Amour et marchandise chez Elvis Presley

D'un voyage à Lorgues (Var), en avril 2023. — Sur la rocade de Nîmes saturée, comme souvent, par le trop plein du trafic, lorsque le conducteur impatient, pris dans une circulation par à-coups abrutissante et fastidieuse, cherche un dérivatif..., découvert la chanson d'Elvis Presley One-sided love affair. — Je la tenais en réserve depuis plusieurs années, enregistrée sur un CD, mais elle m'était passée à côté. Cette fois, elle m'a littéralement frappé, plu, amusé, conquis. L'interprétation en est ardente, intense (Pourrait-il en être autrement s'agissant d'Elvis ?) et l'ensemble loufoque (cas non unique chez ce grand interprète). — L'amour sous la métaphore d'un contrat commercial... (Comparer avec le Code civil napoléonien, titre V dit Du mariage, chapitres premier à VIII... Versions de l'amour où celui-ci ne règne pas de façon impérieuse ou capricieuse mais se régule sous forme contractuelle. Une anthropologie morale trouverait amplement à méditer à voir ainsi les formes indomptées du sentiment — flamme romantique, désir débridé, pulsion immaîtrisée et le cas échéant destructrice — formatées par la régulation bourgeoise et l'esprit de gestion. Ironie et source d'étonnement que de voir se rapprocher — jusqu'à un certain point — une police sentimentale conçue par un aréopage de juristes conservateurs et — en d'autres temps et sous d'autres cieux — un produit récréatif sorti d'un populaire studio de Rythm & blues. Similarités et différences...).

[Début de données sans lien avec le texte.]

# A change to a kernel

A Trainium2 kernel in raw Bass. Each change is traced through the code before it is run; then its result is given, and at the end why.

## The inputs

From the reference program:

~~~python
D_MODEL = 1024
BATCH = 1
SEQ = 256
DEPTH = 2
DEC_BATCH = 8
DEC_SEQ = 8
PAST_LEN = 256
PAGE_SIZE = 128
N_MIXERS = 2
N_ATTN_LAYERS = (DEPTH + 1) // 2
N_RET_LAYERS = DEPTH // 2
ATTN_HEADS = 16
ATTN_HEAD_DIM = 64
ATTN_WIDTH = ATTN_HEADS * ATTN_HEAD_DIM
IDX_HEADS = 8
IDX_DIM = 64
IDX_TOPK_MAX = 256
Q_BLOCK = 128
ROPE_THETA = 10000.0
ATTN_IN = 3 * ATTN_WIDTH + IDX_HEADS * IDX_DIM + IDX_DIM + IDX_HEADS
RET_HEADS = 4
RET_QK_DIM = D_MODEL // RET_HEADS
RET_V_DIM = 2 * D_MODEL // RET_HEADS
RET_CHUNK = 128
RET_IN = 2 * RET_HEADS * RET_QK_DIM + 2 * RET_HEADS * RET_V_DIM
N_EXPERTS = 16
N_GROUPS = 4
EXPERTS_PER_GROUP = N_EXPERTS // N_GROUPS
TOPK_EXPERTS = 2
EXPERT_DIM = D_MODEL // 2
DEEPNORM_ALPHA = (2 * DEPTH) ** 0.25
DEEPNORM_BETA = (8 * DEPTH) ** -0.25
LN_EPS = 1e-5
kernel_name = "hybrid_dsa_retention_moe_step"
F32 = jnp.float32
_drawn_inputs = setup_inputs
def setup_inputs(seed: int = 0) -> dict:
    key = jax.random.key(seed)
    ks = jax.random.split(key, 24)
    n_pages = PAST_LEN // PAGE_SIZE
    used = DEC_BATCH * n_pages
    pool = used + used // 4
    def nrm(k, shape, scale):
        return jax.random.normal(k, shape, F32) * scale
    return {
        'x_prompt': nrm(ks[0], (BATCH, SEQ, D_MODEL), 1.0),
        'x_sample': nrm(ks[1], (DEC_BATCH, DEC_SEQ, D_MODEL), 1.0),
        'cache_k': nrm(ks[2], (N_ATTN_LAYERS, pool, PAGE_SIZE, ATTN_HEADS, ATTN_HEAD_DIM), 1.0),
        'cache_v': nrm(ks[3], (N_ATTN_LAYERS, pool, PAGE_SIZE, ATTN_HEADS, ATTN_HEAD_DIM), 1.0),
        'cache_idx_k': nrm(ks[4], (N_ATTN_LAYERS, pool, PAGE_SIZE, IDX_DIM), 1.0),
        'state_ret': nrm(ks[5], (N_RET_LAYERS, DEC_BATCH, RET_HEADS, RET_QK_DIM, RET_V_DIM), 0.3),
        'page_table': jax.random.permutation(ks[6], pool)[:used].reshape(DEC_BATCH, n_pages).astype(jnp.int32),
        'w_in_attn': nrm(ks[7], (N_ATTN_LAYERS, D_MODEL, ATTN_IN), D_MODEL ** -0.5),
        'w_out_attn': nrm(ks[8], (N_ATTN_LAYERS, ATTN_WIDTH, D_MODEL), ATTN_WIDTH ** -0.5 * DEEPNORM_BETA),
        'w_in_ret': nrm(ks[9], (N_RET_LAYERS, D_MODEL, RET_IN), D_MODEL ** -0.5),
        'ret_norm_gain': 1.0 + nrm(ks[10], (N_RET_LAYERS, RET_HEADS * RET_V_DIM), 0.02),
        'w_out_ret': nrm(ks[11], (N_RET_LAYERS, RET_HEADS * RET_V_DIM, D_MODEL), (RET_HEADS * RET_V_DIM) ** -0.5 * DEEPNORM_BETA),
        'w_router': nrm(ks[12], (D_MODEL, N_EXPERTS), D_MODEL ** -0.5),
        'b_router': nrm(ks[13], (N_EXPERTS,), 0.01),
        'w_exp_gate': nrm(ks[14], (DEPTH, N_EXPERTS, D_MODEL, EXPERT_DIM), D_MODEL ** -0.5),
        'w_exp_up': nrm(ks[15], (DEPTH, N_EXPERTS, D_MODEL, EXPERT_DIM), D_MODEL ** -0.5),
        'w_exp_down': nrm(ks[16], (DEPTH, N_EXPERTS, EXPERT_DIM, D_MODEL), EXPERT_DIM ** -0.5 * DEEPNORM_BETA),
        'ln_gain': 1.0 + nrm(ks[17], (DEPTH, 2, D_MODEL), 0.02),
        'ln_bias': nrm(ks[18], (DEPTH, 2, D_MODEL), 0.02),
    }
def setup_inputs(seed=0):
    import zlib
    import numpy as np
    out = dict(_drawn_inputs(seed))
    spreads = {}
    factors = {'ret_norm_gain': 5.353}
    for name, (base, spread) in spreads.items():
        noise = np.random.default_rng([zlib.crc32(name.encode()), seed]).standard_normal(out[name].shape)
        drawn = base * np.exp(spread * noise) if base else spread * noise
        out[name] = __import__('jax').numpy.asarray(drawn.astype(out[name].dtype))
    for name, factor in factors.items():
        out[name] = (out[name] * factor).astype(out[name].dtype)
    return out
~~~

Good understanding et fair exchange sont garanties de no robbery. La chanson vante la réciprocité comme donnant-donnant et transforme l'amour en transaction équitable. Principe du donner-recevoir : If you know you can't take it, well baby, why try to give it ? Il me semble que ce credo si fortement proclamé pourrait être la prestation survoltée (le boniment endiablé) d'un marchand de camion à friandises nouvellement converti à la loi du commerce appliquée à tout, rempli de sa conviction, de sa foi authentique, emporté sans remède dans la trépidation machinique d'un monde moderne alors au sommet de sa puissance... et faisant sans complexe l'économie de tout contrepoids. Triomphe d'une foi aussi simpliste que sûre d'elle, sans mécanisme de correction ou de rappel vers une doctrine plus pondérée.
Plus tard, j'écoutais One-sided love affair en boucle sur les petites routes zigzaguant parmi les pins et les chênes blancs du sud-est de la France, environnement colonisé par la ferveur pavillonnaire et la loi du chacun chez soi, selon des principes d'aménagement correspondant à une variété mythologique plus morose et moins assurée (avec — écho servile d'un américanisme sécuritaire et pourrissant — les inévitables panneaux installés aux entrées des lotissements : Voisins vigilants), mentalité incertaine bien caractéristique de notre époque, héritière épuisée de cette ère d'apothéose où coïncidèrent le triomphe de la société de masse, l'extase de la consommation et les débuts ondoyants d'Elvis Presley (personnage multiforme et polysémique, en quête perdue d'unité, secrètement travaillé par l'angoisse et la dualité).
Cette chanson pourrait être comparée à d'autres et située dans le répertoire riche et contrasté du grand rockeur (Reluctant rebel, selon les termes d'un des nombreux essais biographiques qu'il inspira)... au carrefour des contradictions.

Elvis: Rock-and-Roll’s Reluctant Rebel, Glen Jeansonne & David Luhrssen. History Today. Volume 57, Issue 8. August 2007.